:: Directions ::
Find and copy the lines in the records beneath this task that contain the word "unordered".

· · · · ·

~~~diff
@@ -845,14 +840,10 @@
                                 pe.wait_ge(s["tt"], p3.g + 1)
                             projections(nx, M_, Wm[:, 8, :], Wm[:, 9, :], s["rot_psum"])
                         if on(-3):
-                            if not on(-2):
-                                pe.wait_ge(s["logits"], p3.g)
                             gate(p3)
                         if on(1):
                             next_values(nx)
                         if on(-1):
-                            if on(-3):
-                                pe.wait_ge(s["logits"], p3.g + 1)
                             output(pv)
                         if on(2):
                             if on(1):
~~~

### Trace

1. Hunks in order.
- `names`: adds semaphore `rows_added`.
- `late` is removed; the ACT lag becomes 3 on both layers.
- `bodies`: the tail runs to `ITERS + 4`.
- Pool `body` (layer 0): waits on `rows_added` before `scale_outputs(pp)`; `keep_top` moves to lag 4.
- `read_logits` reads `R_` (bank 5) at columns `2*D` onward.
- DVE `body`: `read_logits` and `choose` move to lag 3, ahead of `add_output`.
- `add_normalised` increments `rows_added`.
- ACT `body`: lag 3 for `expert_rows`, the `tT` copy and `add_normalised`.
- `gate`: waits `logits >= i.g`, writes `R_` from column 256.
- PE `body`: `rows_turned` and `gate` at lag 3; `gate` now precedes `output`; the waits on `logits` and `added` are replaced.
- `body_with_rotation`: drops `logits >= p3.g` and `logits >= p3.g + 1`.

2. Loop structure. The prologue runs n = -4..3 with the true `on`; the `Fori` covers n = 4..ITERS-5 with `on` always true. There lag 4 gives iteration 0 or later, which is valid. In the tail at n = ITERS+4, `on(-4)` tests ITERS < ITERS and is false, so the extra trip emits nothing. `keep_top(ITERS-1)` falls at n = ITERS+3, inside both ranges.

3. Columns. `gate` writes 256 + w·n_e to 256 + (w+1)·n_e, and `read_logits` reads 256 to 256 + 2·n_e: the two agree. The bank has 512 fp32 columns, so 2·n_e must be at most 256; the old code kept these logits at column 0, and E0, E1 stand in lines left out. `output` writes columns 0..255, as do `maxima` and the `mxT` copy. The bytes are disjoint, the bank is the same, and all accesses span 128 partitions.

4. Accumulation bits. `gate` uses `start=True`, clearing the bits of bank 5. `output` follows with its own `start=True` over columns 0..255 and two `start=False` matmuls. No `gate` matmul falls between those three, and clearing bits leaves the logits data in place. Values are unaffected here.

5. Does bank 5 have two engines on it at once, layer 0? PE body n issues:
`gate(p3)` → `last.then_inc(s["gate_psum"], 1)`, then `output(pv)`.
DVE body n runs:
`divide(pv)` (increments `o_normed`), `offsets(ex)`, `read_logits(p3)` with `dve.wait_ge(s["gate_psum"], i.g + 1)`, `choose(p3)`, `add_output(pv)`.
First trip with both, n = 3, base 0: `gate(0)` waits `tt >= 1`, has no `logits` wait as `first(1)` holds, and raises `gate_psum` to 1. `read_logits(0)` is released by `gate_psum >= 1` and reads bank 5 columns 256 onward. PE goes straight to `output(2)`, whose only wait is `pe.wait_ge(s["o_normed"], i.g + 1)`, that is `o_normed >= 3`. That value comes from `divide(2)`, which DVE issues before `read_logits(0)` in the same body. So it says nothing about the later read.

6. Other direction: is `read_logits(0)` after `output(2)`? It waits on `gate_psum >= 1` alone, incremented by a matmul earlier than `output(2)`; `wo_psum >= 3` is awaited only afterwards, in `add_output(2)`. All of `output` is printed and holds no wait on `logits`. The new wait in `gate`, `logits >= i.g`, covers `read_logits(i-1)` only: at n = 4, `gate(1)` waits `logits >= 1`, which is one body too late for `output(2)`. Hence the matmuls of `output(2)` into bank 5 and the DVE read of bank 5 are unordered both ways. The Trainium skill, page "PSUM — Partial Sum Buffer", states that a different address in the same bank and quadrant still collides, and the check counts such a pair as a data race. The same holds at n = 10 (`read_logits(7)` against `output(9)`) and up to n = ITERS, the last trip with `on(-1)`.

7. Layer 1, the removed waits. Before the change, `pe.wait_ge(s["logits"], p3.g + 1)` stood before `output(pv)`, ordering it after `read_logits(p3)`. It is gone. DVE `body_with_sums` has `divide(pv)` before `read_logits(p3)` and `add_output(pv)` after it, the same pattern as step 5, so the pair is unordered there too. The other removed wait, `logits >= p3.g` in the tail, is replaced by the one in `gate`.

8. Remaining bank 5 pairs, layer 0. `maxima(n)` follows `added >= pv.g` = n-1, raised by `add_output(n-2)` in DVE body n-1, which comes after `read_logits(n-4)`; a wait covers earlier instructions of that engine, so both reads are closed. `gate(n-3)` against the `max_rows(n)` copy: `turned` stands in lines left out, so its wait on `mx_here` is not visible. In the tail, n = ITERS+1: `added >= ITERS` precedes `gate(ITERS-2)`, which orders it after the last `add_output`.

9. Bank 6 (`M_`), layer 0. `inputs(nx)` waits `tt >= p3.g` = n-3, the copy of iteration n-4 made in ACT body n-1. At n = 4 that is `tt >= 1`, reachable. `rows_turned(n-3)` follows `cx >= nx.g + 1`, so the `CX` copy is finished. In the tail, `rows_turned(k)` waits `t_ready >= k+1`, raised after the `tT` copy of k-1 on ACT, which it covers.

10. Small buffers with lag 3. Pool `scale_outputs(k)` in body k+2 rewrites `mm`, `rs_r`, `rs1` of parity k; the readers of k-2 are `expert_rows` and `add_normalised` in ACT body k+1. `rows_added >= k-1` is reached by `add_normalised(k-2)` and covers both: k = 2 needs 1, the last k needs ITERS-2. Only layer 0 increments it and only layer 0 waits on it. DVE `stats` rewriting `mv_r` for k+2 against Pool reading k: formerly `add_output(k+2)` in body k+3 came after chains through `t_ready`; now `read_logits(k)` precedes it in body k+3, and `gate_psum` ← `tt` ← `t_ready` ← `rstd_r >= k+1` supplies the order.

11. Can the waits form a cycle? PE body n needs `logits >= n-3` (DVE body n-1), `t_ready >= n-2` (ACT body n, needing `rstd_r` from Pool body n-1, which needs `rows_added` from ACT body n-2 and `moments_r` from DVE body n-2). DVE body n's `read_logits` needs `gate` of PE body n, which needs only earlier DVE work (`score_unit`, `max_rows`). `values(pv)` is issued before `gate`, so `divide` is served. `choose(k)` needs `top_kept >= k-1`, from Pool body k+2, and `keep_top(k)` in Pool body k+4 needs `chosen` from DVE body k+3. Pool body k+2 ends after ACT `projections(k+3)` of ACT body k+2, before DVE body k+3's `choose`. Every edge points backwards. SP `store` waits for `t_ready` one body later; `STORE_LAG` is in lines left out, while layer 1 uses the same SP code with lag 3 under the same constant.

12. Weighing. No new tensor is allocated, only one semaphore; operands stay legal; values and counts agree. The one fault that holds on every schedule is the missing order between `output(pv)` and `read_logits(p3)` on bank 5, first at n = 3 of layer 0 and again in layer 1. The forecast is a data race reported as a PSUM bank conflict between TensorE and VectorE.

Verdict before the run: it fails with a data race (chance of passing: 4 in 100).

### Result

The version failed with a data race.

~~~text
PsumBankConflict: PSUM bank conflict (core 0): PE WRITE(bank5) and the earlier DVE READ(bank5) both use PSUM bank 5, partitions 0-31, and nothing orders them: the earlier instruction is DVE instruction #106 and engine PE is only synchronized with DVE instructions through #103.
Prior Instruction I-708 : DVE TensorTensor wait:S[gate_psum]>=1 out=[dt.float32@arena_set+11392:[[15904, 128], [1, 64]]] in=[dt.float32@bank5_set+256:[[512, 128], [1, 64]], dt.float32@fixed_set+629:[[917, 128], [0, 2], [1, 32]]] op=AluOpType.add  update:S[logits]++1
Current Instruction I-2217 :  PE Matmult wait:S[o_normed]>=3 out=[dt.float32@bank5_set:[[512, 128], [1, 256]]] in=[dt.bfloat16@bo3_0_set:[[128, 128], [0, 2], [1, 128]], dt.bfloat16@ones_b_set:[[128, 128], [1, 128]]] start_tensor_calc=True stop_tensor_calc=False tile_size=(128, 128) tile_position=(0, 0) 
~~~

· · · · ·

:: Solution for this exercise ::
6. Other direction: is `read_logits(0)` after `output(2)`? It waits on `gate_psum >= 1` alone, incremented by a matmul earlier than `output(2)`; `wo_psum >= 3` is awaited only afterwards, in `add_output(2)`. All of `output` is printed and holds no wait on `logits`. The new wait in `gate`, `logits >= i.g`, covers `read_logits(i-1)` only: at n = 4, `gate(1)` waits `logits >= 1`, which is one body too late for `output(2)`. Hence the matmuls of `output(2)` into bank 5 and the DVE read of bank 5 are unordered both ways. The Trainium skill, page "PSUM — Partial Sum Buffer", states that a different address in the same bank and quadrant still collides, and the check counts such a pair as a data race. The same holds at n = 10 (`read_logits(7)` against `output(9)`) and up to n = ITERS, the last trip with `on(-1)`.
7. Layer 1, the removed waits. Before the change, `pe.wait_ge(s["logits"], p3.g + 1)` stood before `output(pv)`, ordering it after `read_logits(p3)`. It is gone. DVE `body_with_sums` has `divide(pv)` before `read_logits(p3)` and `add_output(pv)` after it, the same pattern as step 5, so the pair is unordered there too. The other removed wait, `logits >= p3.g` in the tail, is replaced by the one in `gate`.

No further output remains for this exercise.